Allow access to general business applications.Why Do I Need This Rule? Rule Highlights - In addition to applications you sanction and administer for users, users often need access to other business applications, such as Zoom, Adobe online services, or G Suite.
- This rule enables you to safely allow web browsing while scanning for threats. See Create Best Practice Security Profiles for the Internet Gateway.
- Restrict access to only known users. See Create User Groups for Access to Allowed Applications.
- For visibility, create an application filter for each type of application you want to allow.
- Attach best practices Security profiles to prevent known and unknown threats in all traffic.
(Optional) Allow access to personal applications.Why Do I Need This Rule? Rule Highlights - As the lines blur between work and personal devices, that all applications your users access are safely enabled and free of threats.
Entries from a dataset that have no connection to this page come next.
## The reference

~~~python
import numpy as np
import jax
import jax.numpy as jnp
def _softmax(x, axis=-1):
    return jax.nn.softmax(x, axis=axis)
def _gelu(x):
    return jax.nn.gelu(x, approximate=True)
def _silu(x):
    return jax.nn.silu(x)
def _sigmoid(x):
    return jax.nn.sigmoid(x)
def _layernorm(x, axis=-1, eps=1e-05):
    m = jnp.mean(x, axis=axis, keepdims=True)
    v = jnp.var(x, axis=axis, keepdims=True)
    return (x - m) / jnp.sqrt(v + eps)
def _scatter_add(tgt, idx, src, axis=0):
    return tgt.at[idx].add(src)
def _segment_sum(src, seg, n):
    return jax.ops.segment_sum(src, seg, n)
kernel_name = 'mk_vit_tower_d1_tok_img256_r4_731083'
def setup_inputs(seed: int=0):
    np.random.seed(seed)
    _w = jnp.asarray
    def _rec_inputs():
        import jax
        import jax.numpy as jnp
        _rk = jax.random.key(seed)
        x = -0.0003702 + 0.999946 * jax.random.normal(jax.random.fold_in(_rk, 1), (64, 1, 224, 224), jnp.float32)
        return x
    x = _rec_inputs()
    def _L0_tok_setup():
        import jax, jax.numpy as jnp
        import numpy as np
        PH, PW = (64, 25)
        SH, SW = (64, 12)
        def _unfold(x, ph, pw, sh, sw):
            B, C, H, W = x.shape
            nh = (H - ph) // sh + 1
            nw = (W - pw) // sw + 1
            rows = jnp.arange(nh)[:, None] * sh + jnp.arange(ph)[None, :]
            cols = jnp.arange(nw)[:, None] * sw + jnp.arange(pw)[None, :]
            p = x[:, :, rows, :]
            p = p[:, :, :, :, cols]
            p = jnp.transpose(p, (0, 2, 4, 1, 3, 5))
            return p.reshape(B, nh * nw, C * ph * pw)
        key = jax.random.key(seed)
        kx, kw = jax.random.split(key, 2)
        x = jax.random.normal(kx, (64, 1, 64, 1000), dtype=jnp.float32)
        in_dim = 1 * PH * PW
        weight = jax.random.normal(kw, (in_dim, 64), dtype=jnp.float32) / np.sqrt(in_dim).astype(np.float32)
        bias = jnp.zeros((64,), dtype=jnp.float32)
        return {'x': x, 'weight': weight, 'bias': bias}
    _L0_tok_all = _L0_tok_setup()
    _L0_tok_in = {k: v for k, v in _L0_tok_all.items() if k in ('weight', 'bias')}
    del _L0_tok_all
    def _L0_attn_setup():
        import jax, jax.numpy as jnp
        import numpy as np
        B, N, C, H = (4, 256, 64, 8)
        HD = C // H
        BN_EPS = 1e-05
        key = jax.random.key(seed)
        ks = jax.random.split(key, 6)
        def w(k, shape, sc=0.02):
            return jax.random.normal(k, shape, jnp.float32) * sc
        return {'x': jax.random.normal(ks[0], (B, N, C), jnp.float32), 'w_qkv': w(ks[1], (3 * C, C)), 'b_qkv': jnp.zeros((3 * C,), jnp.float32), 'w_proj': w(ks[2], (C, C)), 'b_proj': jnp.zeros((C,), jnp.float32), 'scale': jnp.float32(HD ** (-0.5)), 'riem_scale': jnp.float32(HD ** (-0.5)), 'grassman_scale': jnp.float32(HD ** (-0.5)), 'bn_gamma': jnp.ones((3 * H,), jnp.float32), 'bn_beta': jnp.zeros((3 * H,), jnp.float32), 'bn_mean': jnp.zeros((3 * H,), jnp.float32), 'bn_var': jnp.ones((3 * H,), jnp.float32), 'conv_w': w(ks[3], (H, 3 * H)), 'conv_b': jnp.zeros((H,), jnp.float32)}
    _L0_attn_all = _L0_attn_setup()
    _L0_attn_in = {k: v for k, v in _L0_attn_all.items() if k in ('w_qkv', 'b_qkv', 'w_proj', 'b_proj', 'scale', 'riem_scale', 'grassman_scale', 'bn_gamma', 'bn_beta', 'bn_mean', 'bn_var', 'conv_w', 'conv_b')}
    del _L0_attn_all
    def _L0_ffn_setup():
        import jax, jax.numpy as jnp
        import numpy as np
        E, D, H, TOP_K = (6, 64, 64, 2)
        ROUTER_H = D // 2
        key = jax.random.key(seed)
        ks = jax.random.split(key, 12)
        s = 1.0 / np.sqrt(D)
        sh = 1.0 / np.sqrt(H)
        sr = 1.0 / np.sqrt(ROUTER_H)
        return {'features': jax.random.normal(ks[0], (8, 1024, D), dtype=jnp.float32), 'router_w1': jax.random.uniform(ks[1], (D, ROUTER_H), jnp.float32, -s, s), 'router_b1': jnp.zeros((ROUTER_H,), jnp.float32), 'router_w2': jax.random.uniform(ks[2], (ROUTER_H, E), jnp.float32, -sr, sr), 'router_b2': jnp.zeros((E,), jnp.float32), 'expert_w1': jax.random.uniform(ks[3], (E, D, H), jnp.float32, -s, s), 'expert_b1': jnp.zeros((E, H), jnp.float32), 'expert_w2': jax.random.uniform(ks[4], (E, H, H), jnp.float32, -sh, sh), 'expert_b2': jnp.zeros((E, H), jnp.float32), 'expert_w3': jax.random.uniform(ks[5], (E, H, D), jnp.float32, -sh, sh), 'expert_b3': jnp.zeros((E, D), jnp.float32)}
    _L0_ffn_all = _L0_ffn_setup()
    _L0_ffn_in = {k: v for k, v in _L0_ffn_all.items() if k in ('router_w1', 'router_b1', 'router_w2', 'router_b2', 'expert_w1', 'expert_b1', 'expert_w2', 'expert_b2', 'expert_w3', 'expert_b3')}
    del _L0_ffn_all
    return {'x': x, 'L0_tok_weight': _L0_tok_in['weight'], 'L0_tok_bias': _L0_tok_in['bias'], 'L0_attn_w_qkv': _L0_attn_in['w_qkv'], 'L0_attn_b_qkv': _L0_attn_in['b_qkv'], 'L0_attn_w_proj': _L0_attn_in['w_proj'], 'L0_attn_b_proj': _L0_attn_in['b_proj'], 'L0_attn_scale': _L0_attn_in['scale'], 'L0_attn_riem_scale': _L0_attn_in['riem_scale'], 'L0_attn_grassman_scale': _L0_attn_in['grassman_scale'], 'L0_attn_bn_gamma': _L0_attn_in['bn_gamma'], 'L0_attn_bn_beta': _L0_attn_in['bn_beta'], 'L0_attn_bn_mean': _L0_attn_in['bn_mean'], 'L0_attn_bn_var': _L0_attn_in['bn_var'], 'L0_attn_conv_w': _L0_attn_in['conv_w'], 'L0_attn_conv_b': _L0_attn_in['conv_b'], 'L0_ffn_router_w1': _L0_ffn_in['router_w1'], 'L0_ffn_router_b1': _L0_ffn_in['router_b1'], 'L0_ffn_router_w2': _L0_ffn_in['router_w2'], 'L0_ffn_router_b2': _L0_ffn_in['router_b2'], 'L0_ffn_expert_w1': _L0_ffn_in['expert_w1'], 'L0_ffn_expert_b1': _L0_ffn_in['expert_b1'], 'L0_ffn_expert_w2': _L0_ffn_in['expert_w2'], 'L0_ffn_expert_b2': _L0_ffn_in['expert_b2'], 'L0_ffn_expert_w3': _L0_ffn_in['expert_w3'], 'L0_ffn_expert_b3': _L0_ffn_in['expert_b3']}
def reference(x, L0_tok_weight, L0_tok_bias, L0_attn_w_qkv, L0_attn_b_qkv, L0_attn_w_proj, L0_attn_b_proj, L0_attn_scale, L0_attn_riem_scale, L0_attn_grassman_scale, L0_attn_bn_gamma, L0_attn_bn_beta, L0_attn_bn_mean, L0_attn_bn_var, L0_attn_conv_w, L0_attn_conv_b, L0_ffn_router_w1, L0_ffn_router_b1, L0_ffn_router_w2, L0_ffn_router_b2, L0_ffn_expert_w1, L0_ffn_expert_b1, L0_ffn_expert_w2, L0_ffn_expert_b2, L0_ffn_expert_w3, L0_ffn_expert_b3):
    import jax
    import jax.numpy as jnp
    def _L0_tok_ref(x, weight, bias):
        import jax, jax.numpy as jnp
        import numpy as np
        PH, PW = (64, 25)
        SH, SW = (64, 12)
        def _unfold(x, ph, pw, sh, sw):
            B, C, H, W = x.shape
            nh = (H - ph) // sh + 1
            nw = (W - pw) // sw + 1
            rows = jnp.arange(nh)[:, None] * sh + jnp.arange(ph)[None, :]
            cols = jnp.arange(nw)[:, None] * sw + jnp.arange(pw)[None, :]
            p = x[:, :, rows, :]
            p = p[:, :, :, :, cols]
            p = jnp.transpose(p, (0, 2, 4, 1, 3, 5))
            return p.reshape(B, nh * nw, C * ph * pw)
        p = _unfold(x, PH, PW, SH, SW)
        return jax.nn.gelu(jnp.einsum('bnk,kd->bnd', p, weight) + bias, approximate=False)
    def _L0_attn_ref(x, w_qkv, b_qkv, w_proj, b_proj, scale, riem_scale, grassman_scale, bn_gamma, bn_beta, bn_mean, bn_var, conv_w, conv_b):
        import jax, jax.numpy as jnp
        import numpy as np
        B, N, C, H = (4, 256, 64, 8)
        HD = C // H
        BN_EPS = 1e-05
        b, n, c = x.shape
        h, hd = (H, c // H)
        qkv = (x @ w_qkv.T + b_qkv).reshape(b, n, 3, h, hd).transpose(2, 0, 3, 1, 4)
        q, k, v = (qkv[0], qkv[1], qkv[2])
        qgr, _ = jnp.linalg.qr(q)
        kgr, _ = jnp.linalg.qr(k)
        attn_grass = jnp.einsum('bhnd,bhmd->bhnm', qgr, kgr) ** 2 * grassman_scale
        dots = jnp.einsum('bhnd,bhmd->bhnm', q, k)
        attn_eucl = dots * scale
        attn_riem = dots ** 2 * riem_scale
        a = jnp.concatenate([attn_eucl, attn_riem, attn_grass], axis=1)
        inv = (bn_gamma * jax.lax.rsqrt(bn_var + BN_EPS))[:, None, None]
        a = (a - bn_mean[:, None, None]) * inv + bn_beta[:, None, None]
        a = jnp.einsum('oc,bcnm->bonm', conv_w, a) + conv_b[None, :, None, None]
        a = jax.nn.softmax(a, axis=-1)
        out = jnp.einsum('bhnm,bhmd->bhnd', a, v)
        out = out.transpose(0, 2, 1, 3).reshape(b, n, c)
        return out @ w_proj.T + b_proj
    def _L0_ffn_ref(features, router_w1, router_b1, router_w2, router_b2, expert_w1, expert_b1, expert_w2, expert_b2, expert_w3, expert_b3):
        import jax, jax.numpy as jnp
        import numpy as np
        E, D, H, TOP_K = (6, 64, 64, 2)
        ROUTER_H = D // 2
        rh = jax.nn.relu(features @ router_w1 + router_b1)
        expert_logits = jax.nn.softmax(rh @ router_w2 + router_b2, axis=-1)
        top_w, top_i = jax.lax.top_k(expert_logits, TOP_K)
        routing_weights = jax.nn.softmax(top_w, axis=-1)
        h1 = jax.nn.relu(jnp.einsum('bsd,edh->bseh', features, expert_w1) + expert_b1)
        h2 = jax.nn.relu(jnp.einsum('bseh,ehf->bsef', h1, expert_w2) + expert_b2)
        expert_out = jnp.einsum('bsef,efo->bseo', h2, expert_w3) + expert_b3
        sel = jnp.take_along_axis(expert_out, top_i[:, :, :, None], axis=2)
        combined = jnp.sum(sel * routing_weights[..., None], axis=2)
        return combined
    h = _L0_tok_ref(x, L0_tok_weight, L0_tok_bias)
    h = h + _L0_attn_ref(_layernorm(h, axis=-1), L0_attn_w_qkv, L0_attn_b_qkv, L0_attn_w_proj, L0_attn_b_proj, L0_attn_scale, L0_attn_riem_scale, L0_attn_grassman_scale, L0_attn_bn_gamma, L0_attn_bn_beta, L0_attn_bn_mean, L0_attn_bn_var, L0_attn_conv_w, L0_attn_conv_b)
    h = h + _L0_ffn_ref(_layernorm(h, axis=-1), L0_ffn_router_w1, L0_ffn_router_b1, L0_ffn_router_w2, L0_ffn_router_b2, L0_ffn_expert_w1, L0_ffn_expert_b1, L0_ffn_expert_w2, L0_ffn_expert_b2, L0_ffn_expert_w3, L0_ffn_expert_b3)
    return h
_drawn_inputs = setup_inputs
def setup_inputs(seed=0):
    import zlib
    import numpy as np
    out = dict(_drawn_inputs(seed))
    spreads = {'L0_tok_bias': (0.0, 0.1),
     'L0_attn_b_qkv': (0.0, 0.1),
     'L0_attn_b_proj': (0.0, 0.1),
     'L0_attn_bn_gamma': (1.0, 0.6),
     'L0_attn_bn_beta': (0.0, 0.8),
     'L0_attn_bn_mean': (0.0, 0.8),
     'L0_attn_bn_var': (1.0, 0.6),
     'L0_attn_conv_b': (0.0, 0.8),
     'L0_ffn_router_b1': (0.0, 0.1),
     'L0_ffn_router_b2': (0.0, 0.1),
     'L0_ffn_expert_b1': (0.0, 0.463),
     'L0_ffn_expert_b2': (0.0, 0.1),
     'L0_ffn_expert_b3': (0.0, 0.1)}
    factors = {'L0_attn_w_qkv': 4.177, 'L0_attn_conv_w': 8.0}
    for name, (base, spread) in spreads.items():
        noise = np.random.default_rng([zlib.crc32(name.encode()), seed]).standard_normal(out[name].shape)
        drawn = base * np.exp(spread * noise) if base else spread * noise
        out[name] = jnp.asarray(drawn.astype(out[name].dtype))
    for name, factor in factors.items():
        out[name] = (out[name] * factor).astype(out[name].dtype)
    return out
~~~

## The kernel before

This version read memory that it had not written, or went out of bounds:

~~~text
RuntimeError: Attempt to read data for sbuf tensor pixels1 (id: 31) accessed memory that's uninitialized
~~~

- Use application filters to safely enable access to personal applications when you create this initial rulebase. After you assess the applications in use, use the information to decide whether to remove the filter and allow a smaller subset of personal applications appropriate for your acceptable use policies.
- Restrict access to only known users. See Create User Groups for Access to Allowed Applications.
- For visibility, create an application filter for each type of application you want to allow.
- Attach best practices Security profiles to prevent known and unknown threats in all traffic.
Allow general web browsing.Why Do I Need This Rule? Rule Highlights - The previous rule allowed access to personal applications (many of them browser-based). This rule allows general web browsing.
- General web browsing is more risk-prone than other types of application traffic. Create best practices Security profiles and attach them to this rule in order to safely enable web browsing.
- Because threats often hide in encrypted traffic,decrypt traffic for full visibility and threat inspection to safely enable web browsing.
- Use the same best practice security profiles as the other rules and tighten the URL Filtering profile as much as possible.
- To help prevent devices with malware or embedded devices from reaching the internet, allow only known users.
- Use application filters to allow access to general types of applications.
- Explicitly allow SSL as an application to allow users to browse to HTTPS sites that you choose to exclude from decryption.
- Set the Service to application-default.